If he can prove they lived with him for 6+ months legally he can claim them. You should have worked out in your divorce when you both could claim the kids usually either mom does or you alternate years.

Aslen
by Platinum Member on Jan. 23, 2013 at 11:46 AM
1 mom liked this

what do your divorce papers say?

File and claim the kids anyways. The IRS will see an issue, look at the papers, and you will then get the child tax credit for your children.

The X will have to pay the money back, or be looking at fraud

GLO682
by on Jan. 23, 2013 at 11:47 AM

 he is bluffing.

Arwyn724
by on Jan. 23, 2013 at 12:00 PM
1 mom liked this

Not if he supported all of them for 10 months out of the year.  She has reportable income for only one month (Dec.), so can't prove she supported them herself.  They lived with him and he kept a roof over their heads for over half the filing year.  He has every right to claim them, and he should.

Quoting Aslen:

what do your divorce papers say?

File and claim the kids anyways. The IRS will see an issue, look at the papers, and you will then get the child tax credit for your children.

The X will have to pay the money back, or be looking at fraud


Aslen
by Platinum Member on Jan. 23, 2013 at 12:03 PM


OK well that's different, but it would still matter what's in the divorce decree

Quoting Arwyn724:

Not if he supported all of them for 10 months out of the year.  She has reportable income for only one month (Dec.), so can't prove she supported them herself.  They lived with him and he kept a roof over their heads for over half the filing year.  He has every right to claim them, and he should.

Quoting Aslen:

what do your divorce papers say?

File and claim the kids anyways.

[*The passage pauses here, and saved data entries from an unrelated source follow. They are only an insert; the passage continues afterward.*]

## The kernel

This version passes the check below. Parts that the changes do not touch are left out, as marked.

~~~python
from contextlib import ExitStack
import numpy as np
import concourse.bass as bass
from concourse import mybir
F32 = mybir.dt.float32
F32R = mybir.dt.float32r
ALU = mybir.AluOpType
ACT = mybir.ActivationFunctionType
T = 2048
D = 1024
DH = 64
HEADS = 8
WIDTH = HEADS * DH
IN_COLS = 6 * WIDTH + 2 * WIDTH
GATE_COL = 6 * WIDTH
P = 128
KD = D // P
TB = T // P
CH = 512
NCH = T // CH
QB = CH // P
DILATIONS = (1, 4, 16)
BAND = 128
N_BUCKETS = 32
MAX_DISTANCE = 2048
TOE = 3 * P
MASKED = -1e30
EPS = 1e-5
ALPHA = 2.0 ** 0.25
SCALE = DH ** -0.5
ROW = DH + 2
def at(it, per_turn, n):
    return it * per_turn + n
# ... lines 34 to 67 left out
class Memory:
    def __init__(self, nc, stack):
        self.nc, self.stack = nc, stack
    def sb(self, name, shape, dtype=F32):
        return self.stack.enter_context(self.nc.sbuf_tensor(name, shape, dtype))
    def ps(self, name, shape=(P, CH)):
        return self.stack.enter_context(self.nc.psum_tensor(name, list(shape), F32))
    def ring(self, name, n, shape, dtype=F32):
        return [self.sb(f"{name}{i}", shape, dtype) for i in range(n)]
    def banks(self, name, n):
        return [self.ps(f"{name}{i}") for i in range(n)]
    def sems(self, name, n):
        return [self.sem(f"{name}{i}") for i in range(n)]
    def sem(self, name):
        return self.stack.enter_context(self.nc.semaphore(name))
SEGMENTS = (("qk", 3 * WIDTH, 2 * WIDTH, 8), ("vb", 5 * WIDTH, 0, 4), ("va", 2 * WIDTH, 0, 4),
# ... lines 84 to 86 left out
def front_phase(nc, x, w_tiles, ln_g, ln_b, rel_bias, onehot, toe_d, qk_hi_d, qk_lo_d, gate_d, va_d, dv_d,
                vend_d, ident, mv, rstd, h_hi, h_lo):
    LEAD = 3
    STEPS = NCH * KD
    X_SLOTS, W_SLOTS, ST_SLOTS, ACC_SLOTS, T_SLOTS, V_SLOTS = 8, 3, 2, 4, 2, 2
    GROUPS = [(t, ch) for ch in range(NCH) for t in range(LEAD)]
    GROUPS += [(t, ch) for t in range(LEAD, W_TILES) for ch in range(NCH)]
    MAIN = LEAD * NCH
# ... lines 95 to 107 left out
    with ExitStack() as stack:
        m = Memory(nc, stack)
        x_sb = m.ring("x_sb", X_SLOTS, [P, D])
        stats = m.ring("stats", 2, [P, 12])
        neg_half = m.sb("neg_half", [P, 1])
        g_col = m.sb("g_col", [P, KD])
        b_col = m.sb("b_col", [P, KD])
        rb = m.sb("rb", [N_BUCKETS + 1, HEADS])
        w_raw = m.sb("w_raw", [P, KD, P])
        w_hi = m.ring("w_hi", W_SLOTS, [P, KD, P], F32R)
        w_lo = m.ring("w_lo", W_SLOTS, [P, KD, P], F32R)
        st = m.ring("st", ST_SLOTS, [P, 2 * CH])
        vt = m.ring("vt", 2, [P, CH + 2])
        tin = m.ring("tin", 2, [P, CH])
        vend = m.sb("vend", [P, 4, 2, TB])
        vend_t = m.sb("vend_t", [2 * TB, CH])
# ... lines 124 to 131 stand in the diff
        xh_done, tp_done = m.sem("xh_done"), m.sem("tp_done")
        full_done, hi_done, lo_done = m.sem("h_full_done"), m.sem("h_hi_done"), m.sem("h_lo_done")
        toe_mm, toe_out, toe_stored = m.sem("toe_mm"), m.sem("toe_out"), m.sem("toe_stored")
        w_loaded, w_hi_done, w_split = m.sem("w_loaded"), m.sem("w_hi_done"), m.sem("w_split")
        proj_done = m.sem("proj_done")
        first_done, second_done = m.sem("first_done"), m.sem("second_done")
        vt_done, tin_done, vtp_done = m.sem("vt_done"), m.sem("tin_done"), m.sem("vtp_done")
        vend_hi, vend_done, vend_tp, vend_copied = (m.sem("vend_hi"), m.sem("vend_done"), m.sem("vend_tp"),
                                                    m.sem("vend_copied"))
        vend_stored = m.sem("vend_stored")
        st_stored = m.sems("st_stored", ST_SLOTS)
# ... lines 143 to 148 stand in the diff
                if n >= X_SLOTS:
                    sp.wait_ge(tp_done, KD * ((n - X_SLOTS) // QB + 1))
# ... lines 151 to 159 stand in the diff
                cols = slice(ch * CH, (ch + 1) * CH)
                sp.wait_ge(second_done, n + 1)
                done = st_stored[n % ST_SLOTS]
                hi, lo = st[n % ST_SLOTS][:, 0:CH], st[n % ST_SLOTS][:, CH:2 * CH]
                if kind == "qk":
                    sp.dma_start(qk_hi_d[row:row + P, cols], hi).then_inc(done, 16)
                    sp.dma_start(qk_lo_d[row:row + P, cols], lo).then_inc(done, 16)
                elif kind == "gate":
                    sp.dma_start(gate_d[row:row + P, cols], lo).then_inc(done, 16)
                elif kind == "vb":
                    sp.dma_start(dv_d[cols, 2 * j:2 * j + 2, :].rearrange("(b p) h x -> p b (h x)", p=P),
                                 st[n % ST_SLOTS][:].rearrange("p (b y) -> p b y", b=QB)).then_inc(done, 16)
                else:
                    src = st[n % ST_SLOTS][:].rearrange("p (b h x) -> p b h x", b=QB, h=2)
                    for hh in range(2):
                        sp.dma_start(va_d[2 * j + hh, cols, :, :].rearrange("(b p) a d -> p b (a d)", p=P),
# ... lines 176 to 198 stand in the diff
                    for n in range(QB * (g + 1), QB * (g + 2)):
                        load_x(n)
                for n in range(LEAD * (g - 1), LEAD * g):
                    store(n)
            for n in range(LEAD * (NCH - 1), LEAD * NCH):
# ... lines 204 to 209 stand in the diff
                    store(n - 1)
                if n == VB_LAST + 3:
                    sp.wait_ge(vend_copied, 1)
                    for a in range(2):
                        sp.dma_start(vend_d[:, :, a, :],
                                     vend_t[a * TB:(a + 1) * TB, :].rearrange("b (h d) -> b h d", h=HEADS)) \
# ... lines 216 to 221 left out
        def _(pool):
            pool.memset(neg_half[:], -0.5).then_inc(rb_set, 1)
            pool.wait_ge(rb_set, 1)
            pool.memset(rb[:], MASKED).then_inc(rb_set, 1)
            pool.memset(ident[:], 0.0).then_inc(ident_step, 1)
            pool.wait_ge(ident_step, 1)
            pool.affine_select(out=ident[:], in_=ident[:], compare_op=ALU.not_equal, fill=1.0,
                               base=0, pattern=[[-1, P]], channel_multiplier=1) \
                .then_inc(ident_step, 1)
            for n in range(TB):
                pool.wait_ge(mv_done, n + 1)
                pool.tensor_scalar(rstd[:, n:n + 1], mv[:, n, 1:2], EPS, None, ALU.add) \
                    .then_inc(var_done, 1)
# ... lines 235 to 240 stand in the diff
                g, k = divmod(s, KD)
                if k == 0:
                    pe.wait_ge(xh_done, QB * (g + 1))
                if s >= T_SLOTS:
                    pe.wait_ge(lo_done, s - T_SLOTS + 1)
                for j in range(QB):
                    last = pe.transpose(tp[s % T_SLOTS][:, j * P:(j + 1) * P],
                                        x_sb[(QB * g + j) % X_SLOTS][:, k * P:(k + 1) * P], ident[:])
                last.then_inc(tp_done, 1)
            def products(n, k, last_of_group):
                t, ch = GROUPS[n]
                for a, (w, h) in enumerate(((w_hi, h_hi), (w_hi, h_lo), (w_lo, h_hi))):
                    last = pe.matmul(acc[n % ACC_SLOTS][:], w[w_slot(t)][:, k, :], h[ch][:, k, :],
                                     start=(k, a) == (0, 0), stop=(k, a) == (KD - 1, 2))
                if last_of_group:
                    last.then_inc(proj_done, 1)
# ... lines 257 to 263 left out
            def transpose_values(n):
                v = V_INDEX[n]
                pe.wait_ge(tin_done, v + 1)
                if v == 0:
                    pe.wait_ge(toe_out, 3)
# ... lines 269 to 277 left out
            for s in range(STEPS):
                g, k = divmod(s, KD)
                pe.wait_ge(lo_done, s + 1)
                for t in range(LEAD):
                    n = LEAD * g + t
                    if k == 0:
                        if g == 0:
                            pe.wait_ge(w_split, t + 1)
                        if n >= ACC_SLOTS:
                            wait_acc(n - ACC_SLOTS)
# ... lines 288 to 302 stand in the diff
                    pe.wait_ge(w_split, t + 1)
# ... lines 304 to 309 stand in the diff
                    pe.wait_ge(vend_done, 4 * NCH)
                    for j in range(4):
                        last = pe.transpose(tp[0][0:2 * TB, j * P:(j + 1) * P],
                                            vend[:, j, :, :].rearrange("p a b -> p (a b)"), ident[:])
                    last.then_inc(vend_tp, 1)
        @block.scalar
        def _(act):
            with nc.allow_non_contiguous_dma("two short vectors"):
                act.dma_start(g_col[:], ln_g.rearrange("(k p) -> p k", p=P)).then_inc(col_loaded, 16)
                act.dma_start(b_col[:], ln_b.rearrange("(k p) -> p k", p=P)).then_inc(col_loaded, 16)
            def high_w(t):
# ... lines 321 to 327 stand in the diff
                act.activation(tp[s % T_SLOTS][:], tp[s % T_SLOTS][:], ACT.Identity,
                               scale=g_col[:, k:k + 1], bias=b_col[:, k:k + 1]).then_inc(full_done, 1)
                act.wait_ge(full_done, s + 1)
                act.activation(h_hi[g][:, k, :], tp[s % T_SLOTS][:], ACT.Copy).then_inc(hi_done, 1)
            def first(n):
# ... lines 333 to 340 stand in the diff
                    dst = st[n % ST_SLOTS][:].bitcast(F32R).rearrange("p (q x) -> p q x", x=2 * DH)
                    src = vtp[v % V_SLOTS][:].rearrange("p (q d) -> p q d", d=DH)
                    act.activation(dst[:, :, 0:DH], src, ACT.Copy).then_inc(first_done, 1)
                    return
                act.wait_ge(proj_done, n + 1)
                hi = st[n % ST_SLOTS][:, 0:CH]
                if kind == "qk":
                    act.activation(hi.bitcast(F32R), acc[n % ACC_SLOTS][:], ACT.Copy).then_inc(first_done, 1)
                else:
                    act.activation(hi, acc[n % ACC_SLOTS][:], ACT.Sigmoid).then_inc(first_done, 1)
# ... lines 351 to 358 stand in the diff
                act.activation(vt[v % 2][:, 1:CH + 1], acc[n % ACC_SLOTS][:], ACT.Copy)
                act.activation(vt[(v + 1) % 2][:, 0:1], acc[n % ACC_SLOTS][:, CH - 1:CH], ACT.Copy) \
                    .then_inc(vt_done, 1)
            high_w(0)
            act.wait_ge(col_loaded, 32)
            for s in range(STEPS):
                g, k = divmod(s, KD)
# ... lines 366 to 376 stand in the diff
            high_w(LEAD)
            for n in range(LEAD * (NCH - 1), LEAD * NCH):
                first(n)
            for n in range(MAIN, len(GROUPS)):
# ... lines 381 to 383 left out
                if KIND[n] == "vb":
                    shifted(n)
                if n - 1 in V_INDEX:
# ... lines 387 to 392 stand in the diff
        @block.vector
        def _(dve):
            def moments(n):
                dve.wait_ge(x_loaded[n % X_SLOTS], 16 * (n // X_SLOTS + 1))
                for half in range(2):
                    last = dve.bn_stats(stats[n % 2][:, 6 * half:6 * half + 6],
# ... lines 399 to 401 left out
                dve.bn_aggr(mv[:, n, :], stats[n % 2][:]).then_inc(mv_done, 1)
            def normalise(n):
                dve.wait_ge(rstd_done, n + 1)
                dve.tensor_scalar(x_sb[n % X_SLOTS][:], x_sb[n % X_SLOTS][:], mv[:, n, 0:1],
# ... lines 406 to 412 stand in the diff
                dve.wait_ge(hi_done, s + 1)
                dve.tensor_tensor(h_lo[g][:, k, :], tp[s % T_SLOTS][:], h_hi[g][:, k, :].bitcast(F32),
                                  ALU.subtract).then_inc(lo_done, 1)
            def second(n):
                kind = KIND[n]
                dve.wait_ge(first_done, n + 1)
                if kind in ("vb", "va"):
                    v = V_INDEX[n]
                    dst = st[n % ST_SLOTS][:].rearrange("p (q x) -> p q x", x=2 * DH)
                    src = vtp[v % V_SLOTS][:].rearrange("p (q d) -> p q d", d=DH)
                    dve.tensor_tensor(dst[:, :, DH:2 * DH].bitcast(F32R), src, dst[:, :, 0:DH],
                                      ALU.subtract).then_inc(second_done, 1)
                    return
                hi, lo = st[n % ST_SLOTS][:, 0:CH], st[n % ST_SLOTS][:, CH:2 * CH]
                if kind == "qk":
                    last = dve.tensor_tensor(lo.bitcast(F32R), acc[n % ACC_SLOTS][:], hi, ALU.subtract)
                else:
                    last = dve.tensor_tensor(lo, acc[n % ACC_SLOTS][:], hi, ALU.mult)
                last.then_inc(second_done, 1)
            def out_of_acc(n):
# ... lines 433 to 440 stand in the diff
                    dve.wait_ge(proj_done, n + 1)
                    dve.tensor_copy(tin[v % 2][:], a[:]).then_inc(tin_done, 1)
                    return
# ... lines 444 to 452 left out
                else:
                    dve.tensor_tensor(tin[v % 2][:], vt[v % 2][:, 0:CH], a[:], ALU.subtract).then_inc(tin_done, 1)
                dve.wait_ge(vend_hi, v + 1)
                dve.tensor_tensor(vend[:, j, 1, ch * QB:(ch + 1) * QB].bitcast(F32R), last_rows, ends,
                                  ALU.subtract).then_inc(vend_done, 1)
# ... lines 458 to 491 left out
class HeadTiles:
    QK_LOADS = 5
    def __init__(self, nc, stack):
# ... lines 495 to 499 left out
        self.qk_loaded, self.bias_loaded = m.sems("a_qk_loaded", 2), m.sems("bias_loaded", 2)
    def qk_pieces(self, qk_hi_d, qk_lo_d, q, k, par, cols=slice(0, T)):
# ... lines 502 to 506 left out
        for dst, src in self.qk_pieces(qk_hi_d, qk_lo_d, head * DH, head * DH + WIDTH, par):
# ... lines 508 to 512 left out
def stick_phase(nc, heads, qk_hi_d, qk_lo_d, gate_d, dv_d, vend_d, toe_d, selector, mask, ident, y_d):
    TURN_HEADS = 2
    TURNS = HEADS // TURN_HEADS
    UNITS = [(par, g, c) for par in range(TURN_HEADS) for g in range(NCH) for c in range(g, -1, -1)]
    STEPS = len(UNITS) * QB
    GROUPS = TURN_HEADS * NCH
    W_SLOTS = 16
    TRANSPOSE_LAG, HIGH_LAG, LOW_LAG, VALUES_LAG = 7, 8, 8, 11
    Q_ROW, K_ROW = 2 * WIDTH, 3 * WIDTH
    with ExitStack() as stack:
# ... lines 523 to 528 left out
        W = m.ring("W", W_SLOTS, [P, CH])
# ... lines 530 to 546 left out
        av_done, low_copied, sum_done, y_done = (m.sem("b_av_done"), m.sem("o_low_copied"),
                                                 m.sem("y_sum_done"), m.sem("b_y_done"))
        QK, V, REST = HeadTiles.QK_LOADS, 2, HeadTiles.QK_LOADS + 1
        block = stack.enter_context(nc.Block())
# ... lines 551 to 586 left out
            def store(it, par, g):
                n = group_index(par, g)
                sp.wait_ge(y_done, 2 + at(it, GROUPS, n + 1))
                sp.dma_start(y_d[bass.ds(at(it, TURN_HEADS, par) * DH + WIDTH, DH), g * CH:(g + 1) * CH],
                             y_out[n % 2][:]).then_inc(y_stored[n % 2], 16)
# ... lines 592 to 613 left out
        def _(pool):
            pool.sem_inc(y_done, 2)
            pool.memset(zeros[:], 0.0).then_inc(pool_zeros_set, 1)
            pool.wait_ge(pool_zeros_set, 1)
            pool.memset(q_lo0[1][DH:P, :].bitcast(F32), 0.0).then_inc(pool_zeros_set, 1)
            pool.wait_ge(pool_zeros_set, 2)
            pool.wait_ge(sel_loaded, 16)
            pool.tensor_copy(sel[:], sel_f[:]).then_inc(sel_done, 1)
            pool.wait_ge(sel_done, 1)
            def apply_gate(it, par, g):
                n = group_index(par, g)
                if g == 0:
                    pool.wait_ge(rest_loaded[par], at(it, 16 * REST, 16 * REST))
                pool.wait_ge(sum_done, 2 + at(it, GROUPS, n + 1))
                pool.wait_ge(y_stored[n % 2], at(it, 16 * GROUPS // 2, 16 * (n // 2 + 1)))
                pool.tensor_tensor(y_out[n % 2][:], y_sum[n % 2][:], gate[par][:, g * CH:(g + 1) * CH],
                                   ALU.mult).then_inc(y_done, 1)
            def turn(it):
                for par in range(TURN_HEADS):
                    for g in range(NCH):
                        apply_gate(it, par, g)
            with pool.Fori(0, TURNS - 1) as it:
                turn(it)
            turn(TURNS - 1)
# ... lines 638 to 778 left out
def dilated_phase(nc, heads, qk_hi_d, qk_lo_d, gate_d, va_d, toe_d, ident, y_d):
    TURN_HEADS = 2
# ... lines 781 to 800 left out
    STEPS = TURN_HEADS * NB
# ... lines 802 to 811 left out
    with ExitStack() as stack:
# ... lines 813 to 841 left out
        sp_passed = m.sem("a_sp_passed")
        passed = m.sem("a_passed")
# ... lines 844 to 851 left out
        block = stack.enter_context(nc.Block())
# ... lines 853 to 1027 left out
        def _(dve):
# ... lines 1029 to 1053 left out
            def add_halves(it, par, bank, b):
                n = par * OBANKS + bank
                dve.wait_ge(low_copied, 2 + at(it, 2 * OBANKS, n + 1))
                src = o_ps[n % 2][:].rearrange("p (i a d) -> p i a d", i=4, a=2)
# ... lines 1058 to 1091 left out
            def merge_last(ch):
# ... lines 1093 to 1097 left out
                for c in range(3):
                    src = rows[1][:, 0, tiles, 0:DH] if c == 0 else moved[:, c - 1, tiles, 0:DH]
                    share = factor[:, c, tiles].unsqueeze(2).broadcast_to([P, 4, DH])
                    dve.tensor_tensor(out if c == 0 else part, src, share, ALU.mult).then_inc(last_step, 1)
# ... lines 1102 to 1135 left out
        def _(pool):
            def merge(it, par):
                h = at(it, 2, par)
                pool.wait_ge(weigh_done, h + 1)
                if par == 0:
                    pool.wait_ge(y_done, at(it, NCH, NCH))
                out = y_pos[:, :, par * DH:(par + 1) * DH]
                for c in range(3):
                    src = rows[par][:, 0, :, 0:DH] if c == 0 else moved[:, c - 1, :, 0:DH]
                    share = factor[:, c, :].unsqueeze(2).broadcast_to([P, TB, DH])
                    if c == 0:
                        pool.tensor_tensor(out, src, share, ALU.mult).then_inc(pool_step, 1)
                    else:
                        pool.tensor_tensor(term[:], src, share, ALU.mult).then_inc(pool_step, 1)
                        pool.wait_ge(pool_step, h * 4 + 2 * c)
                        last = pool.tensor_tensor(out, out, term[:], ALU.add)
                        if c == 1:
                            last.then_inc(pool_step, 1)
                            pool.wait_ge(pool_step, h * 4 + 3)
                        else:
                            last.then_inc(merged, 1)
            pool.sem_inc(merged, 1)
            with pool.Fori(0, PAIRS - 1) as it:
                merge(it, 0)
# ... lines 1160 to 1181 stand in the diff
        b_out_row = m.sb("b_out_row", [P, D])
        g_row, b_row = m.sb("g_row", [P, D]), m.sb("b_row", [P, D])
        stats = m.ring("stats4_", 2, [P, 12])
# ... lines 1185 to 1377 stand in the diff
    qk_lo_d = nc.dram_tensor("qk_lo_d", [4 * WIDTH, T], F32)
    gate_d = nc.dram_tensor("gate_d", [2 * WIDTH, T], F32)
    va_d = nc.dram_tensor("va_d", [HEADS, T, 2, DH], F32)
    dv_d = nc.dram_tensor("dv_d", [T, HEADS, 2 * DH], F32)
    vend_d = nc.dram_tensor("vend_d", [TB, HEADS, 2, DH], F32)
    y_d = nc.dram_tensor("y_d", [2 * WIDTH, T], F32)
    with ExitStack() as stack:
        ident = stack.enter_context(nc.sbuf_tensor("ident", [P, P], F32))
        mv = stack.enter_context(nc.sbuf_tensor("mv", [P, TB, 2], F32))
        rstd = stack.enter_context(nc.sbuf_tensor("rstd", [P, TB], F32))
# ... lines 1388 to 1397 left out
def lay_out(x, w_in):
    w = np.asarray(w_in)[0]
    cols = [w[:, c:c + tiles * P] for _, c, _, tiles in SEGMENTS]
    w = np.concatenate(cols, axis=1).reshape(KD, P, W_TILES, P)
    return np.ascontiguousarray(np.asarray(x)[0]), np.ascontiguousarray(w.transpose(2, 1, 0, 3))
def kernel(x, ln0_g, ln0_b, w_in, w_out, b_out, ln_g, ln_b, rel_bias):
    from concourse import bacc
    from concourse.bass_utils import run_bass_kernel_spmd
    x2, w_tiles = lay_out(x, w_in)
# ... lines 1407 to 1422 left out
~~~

The IRS will see an issue, look at the papers, and you will then get the child tax credit for your children.

The X will have to pay the money back, or be looking at fraud




Arwyn724
by on Jan. 23, 2013 at 12:04 PM
1 mom liked this

She claims it isn't specified, which I find strange.  Mine was very specific about every other year, even though I had sole custody.

Quoting Aslen:


OK well that's different, but it would still matter what's in the divorce decree

Quoting Arwyn724:

Not if he supported all of them for 10 months out of the year.  She has reportable income for only one month (Dec.), so can't prove she supported them herself.  They lived with him and he kept a roof over their heads for over half the filing year.  He has every right to claim them, and he should.

Quoting Aslen:

what do your divorce papers say?

File and claim the kids anyways. The IRS will see an issue, look at the papers, and you will then get the child tax credit for your children.

The X will have to pay the money back, or be looking at fraud





bobnliz
by on Jan. 23, 2013 at 12:08 PM
You've GOT to be kidding me.
Aslen
by Platinum Member on Jan. 23, 2013 at 12:09 PM
1 mom liked this

Well then she's screwed.

And GREEDY


Quoting Arwyn724:

She claims it isn't specified, which I find strange.  Mine was very specific about every other year, even though I had sole custody.

Quoting Aslen:


OK well that's different, but it would still matter what's in the divorce decree

Quoting Arwyn724:

Not if he supported all of them for 10 months out of the year.  She has reportable income for only one month (Dec.), so can't prove she supported them herself.  They lived with him and he kept a roof over their heads for over half the filing year.  He has every right to claim them, and he should.

Quoting Aslen:

what do your divorce papers say?

File and claim the kids anyways. The IRS will see an issue, look at the papers, and you will then get the child tax credit for your children.

The X will have to pay the money back, or be looking at fraud







KimmyShaw
by Ruby Member on Jan. 23, 2013 at 12:15 PM

HE should claim them since they lived with him all that time, there is absolutelyno reason for you to.

 He probably didnt tell you because he knows how selfish you are and that you would try to steal his $ by claiming them. Good for him!